Exercise goal. The entries must be retyped exactly, down to the last line.

:: Task inputs ::

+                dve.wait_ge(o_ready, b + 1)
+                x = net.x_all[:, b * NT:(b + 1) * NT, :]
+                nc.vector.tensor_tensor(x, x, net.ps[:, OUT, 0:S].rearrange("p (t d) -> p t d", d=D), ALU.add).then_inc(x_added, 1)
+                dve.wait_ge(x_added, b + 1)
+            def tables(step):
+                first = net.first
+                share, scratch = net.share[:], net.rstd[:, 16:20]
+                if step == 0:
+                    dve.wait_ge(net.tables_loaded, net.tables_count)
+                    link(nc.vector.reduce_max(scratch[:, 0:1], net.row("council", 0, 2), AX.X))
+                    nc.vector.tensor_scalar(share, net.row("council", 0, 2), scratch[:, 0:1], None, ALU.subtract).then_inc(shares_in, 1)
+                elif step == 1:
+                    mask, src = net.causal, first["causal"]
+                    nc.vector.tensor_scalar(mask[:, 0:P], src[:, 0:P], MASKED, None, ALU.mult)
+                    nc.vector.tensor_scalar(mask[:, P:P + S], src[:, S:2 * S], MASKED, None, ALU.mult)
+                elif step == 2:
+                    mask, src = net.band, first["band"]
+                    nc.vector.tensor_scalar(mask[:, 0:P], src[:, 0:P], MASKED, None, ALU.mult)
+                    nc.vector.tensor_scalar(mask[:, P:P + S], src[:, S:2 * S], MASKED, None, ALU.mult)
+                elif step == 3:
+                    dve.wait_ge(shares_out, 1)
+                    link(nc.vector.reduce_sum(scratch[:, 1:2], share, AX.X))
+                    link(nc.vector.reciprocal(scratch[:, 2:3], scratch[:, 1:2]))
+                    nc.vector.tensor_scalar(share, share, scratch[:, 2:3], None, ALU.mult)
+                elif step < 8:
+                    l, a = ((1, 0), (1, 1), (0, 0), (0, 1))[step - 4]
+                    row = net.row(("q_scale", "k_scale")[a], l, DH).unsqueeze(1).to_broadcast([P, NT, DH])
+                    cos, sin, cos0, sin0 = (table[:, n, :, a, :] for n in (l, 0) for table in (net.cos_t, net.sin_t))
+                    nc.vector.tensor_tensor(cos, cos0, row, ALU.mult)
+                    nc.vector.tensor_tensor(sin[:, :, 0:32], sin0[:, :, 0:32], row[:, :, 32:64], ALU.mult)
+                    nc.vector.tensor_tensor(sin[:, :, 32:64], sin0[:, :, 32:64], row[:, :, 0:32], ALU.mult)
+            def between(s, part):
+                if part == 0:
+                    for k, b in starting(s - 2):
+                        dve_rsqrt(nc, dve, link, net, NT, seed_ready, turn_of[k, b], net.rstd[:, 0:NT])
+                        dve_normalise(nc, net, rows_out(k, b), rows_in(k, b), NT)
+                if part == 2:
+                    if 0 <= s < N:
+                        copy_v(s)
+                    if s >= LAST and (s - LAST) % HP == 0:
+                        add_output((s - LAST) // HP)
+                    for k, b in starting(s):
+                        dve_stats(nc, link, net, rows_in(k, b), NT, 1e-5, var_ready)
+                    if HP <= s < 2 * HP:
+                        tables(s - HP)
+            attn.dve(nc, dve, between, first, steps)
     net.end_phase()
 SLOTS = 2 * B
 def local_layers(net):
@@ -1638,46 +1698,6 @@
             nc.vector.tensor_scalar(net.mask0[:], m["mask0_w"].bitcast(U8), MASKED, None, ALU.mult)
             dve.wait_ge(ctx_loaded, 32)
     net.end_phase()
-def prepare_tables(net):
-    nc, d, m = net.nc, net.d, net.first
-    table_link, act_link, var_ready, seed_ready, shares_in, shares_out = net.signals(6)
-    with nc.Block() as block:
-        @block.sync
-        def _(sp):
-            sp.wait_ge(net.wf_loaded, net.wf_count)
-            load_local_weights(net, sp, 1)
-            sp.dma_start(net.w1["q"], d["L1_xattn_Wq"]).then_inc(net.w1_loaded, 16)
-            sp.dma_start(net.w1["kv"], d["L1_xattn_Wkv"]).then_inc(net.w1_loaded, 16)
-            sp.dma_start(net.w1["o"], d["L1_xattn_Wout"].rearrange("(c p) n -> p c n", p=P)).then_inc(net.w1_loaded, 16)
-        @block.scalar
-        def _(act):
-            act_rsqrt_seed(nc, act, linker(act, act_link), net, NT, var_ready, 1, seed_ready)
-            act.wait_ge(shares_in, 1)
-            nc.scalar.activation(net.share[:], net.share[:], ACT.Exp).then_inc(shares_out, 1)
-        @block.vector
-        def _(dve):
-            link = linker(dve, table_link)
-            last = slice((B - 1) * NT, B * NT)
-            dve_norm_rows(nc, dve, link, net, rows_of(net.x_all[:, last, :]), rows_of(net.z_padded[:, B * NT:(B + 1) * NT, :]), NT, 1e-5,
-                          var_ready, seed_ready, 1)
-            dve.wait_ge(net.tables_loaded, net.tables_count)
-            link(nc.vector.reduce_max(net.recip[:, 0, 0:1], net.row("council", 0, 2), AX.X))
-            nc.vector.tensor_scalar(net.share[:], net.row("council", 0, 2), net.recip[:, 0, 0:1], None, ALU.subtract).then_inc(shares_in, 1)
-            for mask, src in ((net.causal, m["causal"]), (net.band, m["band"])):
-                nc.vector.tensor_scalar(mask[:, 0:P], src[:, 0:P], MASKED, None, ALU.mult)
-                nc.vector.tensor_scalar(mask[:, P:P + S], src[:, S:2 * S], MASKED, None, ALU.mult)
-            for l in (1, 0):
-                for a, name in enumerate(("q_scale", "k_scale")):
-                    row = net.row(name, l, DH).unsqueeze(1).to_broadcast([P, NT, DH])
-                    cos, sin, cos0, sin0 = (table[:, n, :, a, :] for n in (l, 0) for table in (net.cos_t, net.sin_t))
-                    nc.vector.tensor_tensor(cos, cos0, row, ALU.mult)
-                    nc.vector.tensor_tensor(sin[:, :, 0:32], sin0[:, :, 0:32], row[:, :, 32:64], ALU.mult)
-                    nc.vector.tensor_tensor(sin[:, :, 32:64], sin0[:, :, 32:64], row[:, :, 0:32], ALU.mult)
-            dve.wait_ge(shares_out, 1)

:::

Problem solution.
+                dve.wait_ge(o_ready, b + 1)
+                x = net.x_all[:, b * NT:(b + 1) * NT, :]
+                nc.vector.tensor_tensor(x, x, net.ps[:, OUT, 0:S].rearrange("p (t d) -> p t d", d=D), ALU.add).then_inc(x_added, 1)
+                dve.wait_ge(x_added, b + 1)
+            def tables(step):
+                first = net.first
+                share, scratch = net.share[:], net.rstd[:, 16:20]
+                if step == 0:
+                    dve.wait_ge(net.tables_loaded, net.tables_count)
+                    link(nc.vector.reduce_max(scratch[:, 0:1], net.row("council", 0, 2), AX.X))
+                    nc.vector.tensor_scalar(share, net.row("council", 0, 2), scratch[:, 0:1], None, ALU.subtract).then_inc(shares_in, 1)
+                elif step == 1:
+                    mask, src = net.causal, first["causal"]
+                    nc.vector.tensor_scalar(mask[:, 0:P], src[:, 0:P], MASKED, None, ALU.mult)
+                    nc.vector.tensor_scalar(mask[:, P:P + S], src[:, S:2 * S], MASKED, None, ALU.mult)
+                elif step == 2:
+                    mask, src = net.band, first["band"]
+                    nc.vector.tensor_scalar(mask[:, 0:P], src[:, 0:P], MASKED, None, ALU.mult)
+                    nc.vector.tensor_scalar(mask[:, P:P + S], src[:, S:2 * S], MASKED, None, ALU.mult)
+                elif step == 3:
+                    dve.wait_ge(shares_out, 1)
+                    link(nc.vector.reduce_sum(scratch[:, 1:2], share, AX.X))
+                    link(nc.vector.reciprocal(scratch[:, 2:3], scratch[:, 1:2]))
+                    nc.vector.tensor_scalar(share, share, scratch[:, 2:3], None, ALU.mult)
+                elif step < 8:
+                    l, a = ((1, 0), (1, 1), (0, 0), (0, 1))[step - 4]
+                    row = net.row(("q_scale", "k_scale")[a], l, DH).unsqueeze(1).to_broadcast([P, NT, DH])
+                    cos, sin, cos0, sin0 = (table[:, n, :, a, :] for n in (l, 0) for table in (net.cos_t, net.sin_t))
+                    nc.vector.tensor_tensor(cos, cos0, row, ALU.mult)
+                    nc.vector.tensor_tensor(sin[:, :, 0:32], sin0[:, :, 0:32], row[:, :, 32:64], ALU.mult)
+                    nc.vector.tensor_tensor(sin[:, :, 32:64], sin0[:, :, 32:64], row[:, :, 0:32], ALU.mult)
+            def between(s, part):
+                if part == 0:
+                    for k, b in starting(s - 2):
+                        dve_rsqrt(nc, dve, link, net, NT, seed_ready, turn_of[k, b], net.rstd[:, 0:NT])
+                        dve_normalise(nc, net, rows_out(k, b), rows_in(k, b), NT)
+                if part == 2:
+                    if 0 <= s < N:
+                        copy_v(s)
+                    if s >= LAST and (s - LAST) % HP == 0:
+                        add_output((s - LAST) // HP)
+                    for k, b in starting(s):
+                        dve_stats(nc, link, net, rows_in(k, b), NT, 1e-5, var_ready)
+                    if HP <= s < 2 * HP:
+                        tables(s - HP)
+            attn.dve(nc, dve, between, first, steps)
     net.end_phase()
 SLOTS = 2 * B
 def local_layers(net):
@@ -1638,46 +1698,6 @@
             nc.vector.tensor_scalar(net.mask0[:], m["mask0_w"].bitcast(U8), MASKED, None, ALU.mult)
             dve.wait_ge(ctx_loaded, 32)
     net.end_phase()
-def prepare_tables(net):
-    nc, d, m = net.nc, net.d, net.first
-    table_link, act_link, var_ready, seed_ready, shares_in, shares_out = net.signals(6)
-    with nc.Block() as block:
-        @block.sync
-        def _(sp):
-            sp.wait_ge(net.wf_loaded, net.wf_count)
-            load_local_weights(net, sp, 1)
-            sp.dma_start(net.w1["q"], d["L1_xattn_Wq"]).then_inc(net.w1_loaded, 16)
-            sp.dma_start(net.w1["kv"], d["L1_xattn_Wkv"]).then_inc(net.w1_loaded, 16)
-            sp.dma_start(net.w1["o"], d["L1_xattn_Wout"].rearrange("(c p) n -> p c n", p=P)).then_inc(net.w1_loaded, 16)
-        @block.scalar
-        def _(act):
-            act_rsqrt_seed(nc, act, linker(act, act_link), net, NT, var_ready, 1, seed_ready)
-            act.wait_ge(shares_in, 1)
-            nc.scalar.activation(net.share[:], net.share[:], ACT.Exp).then_inc(shares_out, 1)
-        @block.vector
-        def _(dve):
-            link = linker(dve, table_link)
-            last = slice((B - 1) * NT, B * NT)
-            dve_norm_rows(nc, dve, link, net, rows_of(net.x_all[:, last, :]), rows_of(net.z_padded[:, B * NT:(B + 1) * NT, :]), NT, 1e-5,
-                          var_ready, seed_ready, 1)
-            dve.wait_ge(net.tables_loaded, net.tables_count)
-            link(nc.vector.reduce_max(net.recip[:, 0, 0:1], net.row("council", 0, 2), AX.X))
-            nc.vector.tensor_scalar(net.share[:], net.row("council", 0, 2), net.recip[:, 0, 0:1], None, ALU.subtract).then_inc(shares_in, 1)
-            for mask, src in ((net.causal, m["causal"]), (net.band, m["band"])):
-                nc.vector.tensor_scalar(mask[:, 0:P], src[:, 0:P], MASKED, None, ALU.mult)
-                nc.vector.tensor_scalar(mask[:, P:P + S], src[:, S:2 * S], MASKED, None, ALU.mult)
-            for l in (1, 0):
-                for a, name in enumerate(("q_scale", "k_scale")):
-                    row = net.row(name, l, DH).unsqueeze(1).to_broadcast([P, NT, DH])
-                    cos, sin, cos0, sin0 = (table[:, n, :, a, :] for n in (l, 0) for table in (net.cos_t, net.sin_t))
-                    nc.vector.tensor_tensor(cos, cos0, row, ALU.mult)
-                    nc.vector.tensor_tensor(sin[:, :, 0:32], sin0[:, :, 0:32], row[:, :, 32:64], ALU.mult)
-                    nc.vector.tensor_tensor(sin[:, :, 32:64], sin0[:, :, 32:64], row[:, :, 0:32], ALU.mult)
-            dve.wait_ge(shares_out, 1)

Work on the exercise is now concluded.